Steiner  says that children have different temperaments and teachers and parents should know these otherwise there are chances that we as adults would drive them to extreme behavior as a result of mismanagement of their temperaments. The  four temperaments are-

              1. Melancholic:
  • Is a temperament  whose attention and interest is not easily aroused, though once attention is aroused they are strongly persevering. 
  • Melancholic children  require sympathy, empathy, and respect from adults. 
  • When melancholic children are not nurtured as per their temperament needs then chances are that these kids will display extreme depression and the very extreme forms of behavior noticed in this temperament is  delusions and melancholia.
2           2. Phlegmatic:
  • Is a temperament whose attention and interest is least easily aroused, and even when attention is aroused they are least strongly persevering.
  • These kids require constant interaction with adults. 
  • When phlegmatic children are not nurtured as per their temperament needs then chances are that these kids will display extreme disinterest and the very extreme forms of behavior noticed in this temperament are   imbecility and idiocy.    ·        
  1. Choleric:
  • Is a temperament  whose attention and interest is most easily aroused, and these kids are most strongly persevering.
  • These children require firm authority and challenges
  • When choleric children are not nurtured as per their temperament needs then chances are that these kids will display uncontrollable temper and  the very extreme forms of behavior noticed in this temperament are fanaticism and mania.    
  1. Sanguine:
  • Is a temperament  whose attention and interest is  easily aroused, though they are not able to sustain it as they have little strength of perseverance.
  • To handle them we need to discover their interests and then occupy them with it/through i.
  • When sanguine  children are not nurtured as per their temperament needs then chances are that these kids will display character instability and the very extreme forms of behavior noticed in this temperament are  lunacy and insanity.·             
The above is just one example of understanding that temperaments in children can be different and will require different handling. We need to change the face of parenting and teaching in this country, we need to educate the adults about life skills and how to inculcate them in children and to do that we need to understand children, their minds, their moods and their mindsets. And if required to seek professional help from mental health experts immediately.
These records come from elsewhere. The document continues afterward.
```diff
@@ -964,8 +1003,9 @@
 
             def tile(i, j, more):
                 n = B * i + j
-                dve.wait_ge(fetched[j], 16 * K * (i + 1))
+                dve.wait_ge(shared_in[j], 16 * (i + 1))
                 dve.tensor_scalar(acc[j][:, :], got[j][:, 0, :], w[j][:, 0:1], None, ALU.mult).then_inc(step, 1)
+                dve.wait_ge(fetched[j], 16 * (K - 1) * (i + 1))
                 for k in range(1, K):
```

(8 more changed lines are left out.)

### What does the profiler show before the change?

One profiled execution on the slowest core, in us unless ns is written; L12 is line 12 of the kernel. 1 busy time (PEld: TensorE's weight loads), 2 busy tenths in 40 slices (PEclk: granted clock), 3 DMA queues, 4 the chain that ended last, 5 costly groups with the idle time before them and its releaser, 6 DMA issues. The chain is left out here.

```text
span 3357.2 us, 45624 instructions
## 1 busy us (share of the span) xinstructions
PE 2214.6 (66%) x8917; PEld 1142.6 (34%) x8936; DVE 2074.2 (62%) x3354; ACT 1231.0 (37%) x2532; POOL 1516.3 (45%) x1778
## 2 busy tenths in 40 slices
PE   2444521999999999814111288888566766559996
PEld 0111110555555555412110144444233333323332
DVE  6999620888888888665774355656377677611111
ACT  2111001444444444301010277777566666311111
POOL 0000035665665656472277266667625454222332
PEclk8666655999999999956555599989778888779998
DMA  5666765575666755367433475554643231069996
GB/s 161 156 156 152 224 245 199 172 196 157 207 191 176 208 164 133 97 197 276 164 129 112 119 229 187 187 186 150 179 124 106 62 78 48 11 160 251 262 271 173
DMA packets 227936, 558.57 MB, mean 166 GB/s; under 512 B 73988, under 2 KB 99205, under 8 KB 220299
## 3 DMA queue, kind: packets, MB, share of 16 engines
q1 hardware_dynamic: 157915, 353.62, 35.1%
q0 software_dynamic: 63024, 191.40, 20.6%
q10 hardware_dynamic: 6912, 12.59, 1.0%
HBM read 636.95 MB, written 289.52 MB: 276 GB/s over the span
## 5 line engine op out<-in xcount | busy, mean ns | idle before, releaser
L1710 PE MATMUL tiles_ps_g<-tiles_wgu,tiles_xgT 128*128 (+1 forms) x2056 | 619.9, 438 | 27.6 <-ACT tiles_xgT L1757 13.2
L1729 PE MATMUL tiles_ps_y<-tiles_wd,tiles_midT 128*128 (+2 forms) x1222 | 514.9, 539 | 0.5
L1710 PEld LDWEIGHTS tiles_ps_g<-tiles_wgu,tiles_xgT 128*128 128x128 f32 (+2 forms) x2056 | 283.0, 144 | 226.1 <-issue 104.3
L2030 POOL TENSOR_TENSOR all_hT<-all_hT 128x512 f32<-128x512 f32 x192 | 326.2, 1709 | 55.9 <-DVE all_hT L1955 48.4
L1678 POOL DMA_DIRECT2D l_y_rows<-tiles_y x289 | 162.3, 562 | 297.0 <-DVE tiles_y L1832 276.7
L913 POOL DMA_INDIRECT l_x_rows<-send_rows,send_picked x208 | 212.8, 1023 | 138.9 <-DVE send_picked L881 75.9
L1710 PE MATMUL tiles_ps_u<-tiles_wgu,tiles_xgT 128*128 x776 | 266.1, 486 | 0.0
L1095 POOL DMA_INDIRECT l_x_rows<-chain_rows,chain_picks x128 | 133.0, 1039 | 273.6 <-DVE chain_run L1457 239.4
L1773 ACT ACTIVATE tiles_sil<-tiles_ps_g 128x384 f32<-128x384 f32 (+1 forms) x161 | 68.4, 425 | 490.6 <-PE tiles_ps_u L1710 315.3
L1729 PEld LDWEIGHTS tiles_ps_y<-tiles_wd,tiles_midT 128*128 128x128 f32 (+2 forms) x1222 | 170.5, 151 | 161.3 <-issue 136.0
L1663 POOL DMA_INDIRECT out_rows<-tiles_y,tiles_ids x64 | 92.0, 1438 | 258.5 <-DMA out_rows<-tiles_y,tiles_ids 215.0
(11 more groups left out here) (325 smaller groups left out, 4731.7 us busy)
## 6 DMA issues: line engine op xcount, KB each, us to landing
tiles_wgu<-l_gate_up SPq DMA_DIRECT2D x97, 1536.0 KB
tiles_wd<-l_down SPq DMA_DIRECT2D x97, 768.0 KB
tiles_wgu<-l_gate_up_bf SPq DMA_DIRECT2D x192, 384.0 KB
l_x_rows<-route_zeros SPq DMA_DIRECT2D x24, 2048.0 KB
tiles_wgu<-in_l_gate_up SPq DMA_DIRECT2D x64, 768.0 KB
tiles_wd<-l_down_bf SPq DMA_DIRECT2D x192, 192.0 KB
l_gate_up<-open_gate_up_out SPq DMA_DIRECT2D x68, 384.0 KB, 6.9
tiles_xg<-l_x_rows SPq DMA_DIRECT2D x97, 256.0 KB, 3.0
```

To stop a repeat of such incidents from happening we need to teach kids to empathize, think, and learn to use logic with emotions and to do all that we need to first learn about empathy, sympathy, love and logic.

Every child has beauty and a beast in its personality. It is up to us as parents whether to use the beast in us and try to get the beauty in them and fail or alternatively, use the beauty of our parenting techniques and tame the beast in our kid’s personality and bring out the beauty.